--- WHAT THE TASK REQUIRES ---
Stop after the line containing "n) for n in"; retype every line of the data before it exactly, starting from the first.
▬▬▬▬▬▬
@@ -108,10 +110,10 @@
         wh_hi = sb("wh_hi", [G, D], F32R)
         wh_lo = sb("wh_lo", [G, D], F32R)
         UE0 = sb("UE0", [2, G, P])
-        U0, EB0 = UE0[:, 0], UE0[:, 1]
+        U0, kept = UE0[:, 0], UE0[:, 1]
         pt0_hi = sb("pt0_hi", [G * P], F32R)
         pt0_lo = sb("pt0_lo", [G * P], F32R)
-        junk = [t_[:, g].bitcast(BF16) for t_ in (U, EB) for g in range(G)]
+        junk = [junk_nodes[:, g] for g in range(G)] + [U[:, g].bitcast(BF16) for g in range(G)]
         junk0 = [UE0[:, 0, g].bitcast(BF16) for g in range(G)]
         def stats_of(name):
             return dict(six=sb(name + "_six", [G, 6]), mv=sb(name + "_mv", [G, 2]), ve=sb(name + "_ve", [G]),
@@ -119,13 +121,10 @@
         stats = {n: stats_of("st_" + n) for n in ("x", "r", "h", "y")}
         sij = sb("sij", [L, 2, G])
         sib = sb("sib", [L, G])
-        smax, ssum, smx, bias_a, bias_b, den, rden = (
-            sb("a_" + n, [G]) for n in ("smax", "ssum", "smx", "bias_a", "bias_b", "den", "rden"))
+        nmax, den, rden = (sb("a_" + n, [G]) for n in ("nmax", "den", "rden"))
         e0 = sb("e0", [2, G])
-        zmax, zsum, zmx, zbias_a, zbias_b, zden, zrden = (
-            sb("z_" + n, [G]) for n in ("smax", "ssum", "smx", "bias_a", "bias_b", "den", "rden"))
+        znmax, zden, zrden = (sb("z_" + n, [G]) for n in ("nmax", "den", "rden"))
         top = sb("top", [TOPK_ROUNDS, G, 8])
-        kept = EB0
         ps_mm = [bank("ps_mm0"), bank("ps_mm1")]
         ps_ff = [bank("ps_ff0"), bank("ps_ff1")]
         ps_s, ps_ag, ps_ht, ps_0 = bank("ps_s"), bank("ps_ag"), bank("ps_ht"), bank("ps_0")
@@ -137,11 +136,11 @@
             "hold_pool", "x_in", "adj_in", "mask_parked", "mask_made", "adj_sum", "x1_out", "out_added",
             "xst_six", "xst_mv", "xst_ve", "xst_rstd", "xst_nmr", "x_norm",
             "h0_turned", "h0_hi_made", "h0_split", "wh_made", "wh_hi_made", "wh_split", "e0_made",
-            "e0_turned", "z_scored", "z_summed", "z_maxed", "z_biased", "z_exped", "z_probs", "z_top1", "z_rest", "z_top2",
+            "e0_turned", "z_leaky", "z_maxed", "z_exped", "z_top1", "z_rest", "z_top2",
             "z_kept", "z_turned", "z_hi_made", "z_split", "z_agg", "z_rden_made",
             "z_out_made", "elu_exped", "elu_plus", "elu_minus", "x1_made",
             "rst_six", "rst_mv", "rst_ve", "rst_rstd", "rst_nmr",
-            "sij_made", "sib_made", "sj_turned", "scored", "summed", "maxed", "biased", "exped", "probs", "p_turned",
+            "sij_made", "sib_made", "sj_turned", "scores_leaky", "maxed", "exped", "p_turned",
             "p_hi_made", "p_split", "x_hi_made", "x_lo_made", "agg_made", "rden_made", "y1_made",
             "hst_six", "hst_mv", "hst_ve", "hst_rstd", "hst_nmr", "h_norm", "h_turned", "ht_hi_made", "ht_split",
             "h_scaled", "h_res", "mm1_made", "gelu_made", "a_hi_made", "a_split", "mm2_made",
▬▬▬▬▬▬
--- PROBLEM SOLUTION ---
@@ -108,10 +110,10 @@
         wh_hi = sb("wh_hi", [G, D], F32R)
         wh_lo = sb("wh_lo", [G, D], F32R)
         UE0 = sb("UE0", [2, G, P])
-        U0, EB0 = UE0[:, 0], UE0[:, 1]
+        U0, kept = UE0[:, 0], UE0[:, 1]
         pt0_hi = sb("pt0_hi", [G * P], F32R)
         pt0_lo = sb("pt0_lo", [G * P], F32R)
-        junk = [t_[:, g].bitcast(BF16) for t_ in (U, EB) for g in range(G)]
+        junk = [junk_nodes[:, g] for g in range(G)] + [U[:, g].bitcast(BF16) for g in range(G)]
         junk0 = [UE0[:, 0, g].bitcast(BF16) for g in range(G)]
         def stats_of(name):
             return dict(six=sb(name + "_six", [G, 6]), mv=sb(name + "_mv", [G, 2]), ve=sb(name + "_ve", [G]),
@@ -119,13 +121,10 @@
         stats = {n: stats_of("st_" + n) for n in ("x", "r", "h", "y")}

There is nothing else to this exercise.